Do you inject any caustic in crude oil stream, and have you experienced fouling in the preheat train upstream of process furnace?

#9 Alawi

Alawi

    Veteran Member

  • Members
  • 41 posts

Posted 14 April 2008 - 03:48 PM

I will check the two methods you mentioned and see if are able to apply them at our lab.
Yes, we do inject caustic soda (spent soda from LPG caustic treatment units)in the crude oil stream and yes we are experiencing some degree of fouling in the preheat train. We have started a chemical treatment program (Anti fouling injection) and it has given some improvement.

#10 Zauberberg

Zauberberg

    Gold Member

  • ChE Plus Subscriber
  • 2,727 posts

Posted 15 April 2008 - 10:46 AM

Hot preheat train fouling is - usually - a consequence of elevated salt content in crude.

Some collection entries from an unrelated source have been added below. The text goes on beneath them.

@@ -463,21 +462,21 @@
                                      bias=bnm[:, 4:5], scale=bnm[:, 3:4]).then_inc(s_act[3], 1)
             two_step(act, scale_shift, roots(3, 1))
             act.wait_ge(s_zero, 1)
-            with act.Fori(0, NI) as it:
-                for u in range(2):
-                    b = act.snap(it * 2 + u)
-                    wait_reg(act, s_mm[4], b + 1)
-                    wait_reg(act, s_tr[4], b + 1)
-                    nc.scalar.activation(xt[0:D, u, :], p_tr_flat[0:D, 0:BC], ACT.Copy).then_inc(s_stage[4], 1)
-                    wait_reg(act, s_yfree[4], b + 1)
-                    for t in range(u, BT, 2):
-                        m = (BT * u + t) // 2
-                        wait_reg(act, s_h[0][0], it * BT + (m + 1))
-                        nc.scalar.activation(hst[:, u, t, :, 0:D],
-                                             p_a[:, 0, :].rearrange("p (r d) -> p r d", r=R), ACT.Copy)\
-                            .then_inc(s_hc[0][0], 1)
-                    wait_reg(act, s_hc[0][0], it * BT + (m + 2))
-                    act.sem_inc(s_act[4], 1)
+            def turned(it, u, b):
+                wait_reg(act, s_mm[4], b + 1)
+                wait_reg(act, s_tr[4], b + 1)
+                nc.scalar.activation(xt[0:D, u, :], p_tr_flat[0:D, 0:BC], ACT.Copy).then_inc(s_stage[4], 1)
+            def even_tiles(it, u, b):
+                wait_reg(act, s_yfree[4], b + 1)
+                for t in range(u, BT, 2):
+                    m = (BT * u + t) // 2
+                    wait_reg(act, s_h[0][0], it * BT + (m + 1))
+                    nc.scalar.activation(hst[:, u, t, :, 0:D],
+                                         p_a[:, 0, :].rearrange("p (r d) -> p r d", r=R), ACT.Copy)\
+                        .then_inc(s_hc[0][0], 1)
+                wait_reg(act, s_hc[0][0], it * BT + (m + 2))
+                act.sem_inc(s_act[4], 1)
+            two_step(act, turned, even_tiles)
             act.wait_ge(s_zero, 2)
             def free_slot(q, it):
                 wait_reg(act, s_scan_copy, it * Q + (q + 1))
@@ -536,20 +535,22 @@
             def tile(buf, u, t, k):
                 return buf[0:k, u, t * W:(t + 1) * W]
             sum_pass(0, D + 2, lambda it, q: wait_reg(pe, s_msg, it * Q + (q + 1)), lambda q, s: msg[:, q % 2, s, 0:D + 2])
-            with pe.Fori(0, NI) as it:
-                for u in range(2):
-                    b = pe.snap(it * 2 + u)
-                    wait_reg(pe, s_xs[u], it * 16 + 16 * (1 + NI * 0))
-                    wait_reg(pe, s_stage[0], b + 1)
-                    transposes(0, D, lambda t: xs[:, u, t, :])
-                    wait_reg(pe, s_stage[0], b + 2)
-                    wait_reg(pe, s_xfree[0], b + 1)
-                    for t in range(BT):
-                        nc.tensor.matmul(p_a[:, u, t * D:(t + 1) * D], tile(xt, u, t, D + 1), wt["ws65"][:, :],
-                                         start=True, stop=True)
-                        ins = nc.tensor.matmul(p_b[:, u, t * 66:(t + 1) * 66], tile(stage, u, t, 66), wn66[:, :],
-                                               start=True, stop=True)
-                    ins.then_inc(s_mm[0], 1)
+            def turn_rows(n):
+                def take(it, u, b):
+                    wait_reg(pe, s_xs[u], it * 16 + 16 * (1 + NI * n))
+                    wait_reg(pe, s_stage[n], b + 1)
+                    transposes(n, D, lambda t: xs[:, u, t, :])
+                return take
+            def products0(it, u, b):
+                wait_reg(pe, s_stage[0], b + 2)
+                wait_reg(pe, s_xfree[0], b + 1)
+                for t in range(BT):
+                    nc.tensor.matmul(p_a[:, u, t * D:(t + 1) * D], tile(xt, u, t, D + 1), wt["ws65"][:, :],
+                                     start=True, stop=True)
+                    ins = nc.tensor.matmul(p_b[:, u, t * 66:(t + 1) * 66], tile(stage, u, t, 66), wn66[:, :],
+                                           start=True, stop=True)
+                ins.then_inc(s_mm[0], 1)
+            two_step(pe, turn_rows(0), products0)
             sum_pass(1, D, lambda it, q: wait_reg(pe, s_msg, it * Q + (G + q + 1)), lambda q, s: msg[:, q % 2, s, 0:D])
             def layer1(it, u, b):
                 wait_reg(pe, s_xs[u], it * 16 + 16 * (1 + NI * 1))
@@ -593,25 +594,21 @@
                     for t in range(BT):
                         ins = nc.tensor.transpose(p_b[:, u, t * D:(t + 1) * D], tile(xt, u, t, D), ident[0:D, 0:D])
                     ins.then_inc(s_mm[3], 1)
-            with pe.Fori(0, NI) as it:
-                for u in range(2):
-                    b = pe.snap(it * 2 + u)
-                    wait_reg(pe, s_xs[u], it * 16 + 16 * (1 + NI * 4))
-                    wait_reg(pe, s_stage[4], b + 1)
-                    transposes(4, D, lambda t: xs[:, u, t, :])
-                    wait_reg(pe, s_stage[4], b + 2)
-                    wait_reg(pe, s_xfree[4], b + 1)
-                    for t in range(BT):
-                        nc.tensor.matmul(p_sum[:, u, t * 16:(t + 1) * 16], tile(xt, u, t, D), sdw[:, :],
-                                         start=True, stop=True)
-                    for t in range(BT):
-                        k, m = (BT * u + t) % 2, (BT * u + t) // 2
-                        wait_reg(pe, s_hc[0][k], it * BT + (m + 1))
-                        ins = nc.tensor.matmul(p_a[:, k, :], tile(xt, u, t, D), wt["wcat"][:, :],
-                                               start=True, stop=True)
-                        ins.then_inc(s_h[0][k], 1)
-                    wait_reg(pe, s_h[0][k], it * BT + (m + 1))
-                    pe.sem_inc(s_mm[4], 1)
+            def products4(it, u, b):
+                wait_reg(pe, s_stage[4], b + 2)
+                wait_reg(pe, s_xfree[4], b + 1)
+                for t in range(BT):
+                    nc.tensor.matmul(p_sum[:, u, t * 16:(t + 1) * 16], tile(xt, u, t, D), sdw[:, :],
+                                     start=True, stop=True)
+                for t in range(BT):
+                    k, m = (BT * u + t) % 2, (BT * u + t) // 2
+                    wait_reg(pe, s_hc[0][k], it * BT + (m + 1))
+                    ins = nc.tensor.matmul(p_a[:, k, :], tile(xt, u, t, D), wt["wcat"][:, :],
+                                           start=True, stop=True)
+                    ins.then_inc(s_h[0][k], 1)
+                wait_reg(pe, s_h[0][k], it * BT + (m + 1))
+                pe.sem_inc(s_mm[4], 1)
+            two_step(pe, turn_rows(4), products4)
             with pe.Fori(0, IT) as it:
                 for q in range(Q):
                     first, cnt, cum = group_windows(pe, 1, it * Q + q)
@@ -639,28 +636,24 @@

Due to higher temperatures in this section of CDU, certain amounts of free water (which is always present in the system) are being dissolved in hydrocarbon stream, leaving the residual water supersaturated with inorganic salts. And they start to precipitate as solids. However, you can never be 100% sure this is your case, because there are some other possible culprits, such are:

- Caustic overdosage (overdozing is just as bad as not injecting at all)
- Undersized heat exchangers
- Incorrect fluid allocation

The only way how you can be sure about this, is to perform hydraulic analysis of existing heat exchangers and see what are the velocities (consider maximum throughput and turndown). Also, fouling deposits analysis during plant turnaround is highly desirable.

#11 Zauberberg

Zauberberg

    Gold Member

  • ChE Plus Subscriber
  • 2,727 posts

Posted 15 April 2008 - 12:34 PM

I apologize, in my previous reply it should have been stated OVERSIZED heat exchangers.